## [Problem statement]
Set down exactly the lines in the records below that run from the line with "The initial increment" to the line with "that count early.", inclusive, and nothing more.

(Collected data)
▽

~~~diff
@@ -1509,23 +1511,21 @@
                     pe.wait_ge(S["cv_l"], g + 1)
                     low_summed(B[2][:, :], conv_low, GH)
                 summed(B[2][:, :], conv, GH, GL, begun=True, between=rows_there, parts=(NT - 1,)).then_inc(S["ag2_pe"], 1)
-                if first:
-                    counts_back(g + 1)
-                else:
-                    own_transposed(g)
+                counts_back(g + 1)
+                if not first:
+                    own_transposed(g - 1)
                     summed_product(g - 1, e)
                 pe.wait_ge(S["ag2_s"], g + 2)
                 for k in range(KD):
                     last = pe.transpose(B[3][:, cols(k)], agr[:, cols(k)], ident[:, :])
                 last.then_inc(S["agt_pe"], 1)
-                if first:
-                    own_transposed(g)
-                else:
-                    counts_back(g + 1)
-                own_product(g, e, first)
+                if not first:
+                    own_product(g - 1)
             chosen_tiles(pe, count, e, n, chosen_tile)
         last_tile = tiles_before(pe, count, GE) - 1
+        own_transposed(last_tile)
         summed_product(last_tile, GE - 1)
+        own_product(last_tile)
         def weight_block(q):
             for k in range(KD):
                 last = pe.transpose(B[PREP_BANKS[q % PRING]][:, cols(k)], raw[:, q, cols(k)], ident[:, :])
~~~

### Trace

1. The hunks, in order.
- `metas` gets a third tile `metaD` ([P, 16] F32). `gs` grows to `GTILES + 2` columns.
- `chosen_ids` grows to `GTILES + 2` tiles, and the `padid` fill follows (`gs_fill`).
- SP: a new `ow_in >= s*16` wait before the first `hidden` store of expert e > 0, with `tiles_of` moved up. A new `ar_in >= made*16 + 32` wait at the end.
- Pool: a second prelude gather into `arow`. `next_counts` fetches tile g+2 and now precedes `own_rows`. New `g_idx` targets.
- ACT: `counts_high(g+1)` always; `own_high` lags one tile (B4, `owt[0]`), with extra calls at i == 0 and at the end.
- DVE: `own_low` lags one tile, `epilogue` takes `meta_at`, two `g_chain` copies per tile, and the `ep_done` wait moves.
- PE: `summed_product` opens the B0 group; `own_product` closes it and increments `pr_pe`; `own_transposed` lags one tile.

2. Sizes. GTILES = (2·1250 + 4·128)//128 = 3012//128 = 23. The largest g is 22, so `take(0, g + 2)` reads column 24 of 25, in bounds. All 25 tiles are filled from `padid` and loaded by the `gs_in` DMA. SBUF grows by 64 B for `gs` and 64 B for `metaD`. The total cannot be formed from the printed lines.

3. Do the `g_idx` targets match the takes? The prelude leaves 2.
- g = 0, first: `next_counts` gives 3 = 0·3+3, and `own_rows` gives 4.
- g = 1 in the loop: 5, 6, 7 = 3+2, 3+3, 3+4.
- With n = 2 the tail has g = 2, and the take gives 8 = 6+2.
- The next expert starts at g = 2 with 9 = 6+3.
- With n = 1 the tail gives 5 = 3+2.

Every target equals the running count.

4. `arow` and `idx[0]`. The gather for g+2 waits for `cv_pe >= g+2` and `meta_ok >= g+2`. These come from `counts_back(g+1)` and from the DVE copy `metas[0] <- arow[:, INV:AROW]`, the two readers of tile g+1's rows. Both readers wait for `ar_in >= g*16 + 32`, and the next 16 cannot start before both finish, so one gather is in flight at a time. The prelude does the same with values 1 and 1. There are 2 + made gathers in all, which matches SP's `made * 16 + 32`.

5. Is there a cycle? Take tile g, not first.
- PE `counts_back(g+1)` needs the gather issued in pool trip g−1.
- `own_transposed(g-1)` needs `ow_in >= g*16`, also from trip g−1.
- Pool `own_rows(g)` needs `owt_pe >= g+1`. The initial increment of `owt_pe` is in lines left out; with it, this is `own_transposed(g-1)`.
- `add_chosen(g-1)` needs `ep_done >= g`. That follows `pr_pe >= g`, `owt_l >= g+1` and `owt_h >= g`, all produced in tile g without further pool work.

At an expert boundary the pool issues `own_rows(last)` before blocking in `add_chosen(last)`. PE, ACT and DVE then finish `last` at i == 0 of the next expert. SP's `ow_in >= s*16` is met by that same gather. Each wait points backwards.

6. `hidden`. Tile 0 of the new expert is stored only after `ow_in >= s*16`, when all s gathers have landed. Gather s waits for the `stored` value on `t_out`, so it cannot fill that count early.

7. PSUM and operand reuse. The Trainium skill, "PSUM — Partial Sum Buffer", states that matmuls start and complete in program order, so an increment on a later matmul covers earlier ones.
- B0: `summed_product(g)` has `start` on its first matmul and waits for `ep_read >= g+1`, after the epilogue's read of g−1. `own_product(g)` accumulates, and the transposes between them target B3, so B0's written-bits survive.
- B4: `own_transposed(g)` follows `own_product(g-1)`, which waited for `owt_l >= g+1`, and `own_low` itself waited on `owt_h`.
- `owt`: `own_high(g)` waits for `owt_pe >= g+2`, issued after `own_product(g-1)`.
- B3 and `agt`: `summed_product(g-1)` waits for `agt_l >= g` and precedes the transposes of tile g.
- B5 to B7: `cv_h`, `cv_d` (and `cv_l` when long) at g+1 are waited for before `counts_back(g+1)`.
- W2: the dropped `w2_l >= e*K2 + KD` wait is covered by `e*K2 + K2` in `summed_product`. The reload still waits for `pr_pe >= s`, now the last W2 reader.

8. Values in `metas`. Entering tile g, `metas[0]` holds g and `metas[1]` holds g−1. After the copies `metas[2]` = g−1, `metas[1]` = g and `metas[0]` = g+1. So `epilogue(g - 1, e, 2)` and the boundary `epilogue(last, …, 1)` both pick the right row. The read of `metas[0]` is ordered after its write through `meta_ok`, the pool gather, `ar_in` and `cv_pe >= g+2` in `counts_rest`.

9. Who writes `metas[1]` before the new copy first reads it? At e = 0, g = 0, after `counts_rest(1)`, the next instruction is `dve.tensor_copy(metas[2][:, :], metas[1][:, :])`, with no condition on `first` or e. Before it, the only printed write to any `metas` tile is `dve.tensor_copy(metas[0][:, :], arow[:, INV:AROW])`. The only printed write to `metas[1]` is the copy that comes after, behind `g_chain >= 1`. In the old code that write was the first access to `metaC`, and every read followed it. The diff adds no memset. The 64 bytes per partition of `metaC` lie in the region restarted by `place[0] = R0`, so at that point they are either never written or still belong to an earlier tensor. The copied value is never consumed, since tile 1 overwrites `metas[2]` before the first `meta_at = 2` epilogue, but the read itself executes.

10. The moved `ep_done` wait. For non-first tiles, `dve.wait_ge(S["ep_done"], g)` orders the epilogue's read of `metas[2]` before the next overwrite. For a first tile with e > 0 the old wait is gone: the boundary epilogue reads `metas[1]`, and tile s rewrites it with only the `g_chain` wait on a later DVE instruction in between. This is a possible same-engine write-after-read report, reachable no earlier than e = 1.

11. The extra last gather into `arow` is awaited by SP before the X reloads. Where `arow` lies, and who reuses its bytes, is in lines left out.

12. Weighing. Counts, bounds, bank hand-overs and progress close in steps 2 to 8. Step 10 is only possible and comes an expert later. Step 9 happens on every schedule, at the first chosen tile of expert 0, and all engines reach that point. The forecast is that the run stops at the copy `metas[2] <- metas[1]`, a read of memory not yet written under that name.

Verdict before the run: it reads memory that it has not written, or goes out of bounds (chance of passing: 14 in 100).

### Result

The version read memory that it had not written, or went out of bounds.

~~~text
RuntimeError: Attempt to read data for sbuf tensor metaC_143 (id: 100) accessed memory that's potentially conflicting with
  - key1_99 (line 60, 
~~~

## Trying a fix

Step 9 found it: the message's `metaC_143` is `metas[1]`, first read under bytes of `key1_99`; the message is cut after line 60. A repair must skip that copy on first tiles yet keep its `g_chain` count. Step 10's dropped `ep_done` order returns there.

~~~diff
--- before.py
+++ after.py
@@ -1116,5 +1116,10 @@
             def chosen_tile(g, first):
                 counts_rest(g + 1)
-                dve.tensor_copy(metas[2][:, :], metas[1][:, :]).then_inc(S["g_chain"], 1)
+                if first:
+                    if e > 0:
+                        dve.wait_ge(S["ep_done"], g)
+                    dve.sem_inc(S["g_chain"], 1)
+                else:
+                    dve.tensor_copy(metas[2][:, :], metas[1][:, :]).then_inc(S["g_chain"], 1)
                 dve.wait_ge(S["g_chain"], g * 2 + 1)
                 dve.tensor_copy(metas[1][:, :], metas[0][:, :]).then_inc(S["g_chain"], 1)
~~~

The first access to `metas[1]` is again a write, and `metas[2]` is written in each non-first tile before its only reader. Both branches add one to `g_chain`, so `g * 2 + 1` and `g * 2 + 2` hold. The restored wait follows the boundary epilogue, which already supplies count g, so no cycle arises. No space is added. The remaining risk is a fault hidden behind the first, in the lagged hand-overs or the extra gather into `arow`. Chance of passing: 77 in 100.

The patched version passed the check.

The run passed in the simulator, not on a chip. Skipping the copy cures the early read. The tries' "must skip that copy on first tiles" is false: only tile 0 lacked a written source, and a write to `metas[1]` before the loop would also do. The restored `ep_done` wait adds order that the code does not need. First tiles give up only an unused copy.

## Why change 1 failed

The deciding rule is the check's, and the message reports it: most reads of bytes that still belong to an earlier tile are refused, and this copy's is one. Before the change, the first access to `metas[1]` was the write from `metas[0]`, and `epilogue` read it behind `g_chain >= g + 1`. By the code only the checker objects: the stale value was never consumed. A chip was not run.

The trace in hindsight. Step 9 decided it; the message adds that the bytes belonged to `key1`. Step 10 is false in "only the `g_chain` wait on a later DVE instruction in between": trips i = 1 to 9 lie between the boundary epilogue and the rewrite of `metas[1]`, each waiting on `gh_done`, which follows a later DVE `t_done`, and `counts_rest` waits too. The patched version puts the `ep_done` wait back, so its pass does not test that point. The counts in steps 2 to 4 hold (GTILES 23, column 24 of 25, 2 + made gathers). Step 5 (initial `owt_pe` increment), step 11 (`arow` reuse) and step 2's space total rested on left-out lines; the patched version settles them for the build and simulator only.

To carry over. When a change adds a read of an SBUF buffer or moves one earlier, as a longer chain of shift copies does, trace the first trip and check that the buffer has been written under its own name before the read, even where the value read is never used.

△

## [Answer box]
- Pool `own_rows(g)` needs `owt_pe >= g+1`. The initial increment of `owt_pe` is in lines left out; with it, this is `own_transposed(g-1)`.
- `add_chosen(g-1)` needs `ep_done >= g`. That follows `pr_pe >= g`, `owt_l >= g+1` and `owt_h >= g`, all produced in tile g without further pool work.

At an expert boundary the pool issues `own_rows(last)` before blocking in `add_chosen(last)`. PE, ACT and DVE then finish `last` at i == 0 of the next expert. SP's `ow_in >= s*16` is met by that same gather. Each wait points backwards.

6. `hidden`. Tile 0 of the new expert is stored only after `ow_in >= s*16`, when all s gathers have landed. Gather s waits for the `stored` value on `t_out`, so it cannot fill that count early.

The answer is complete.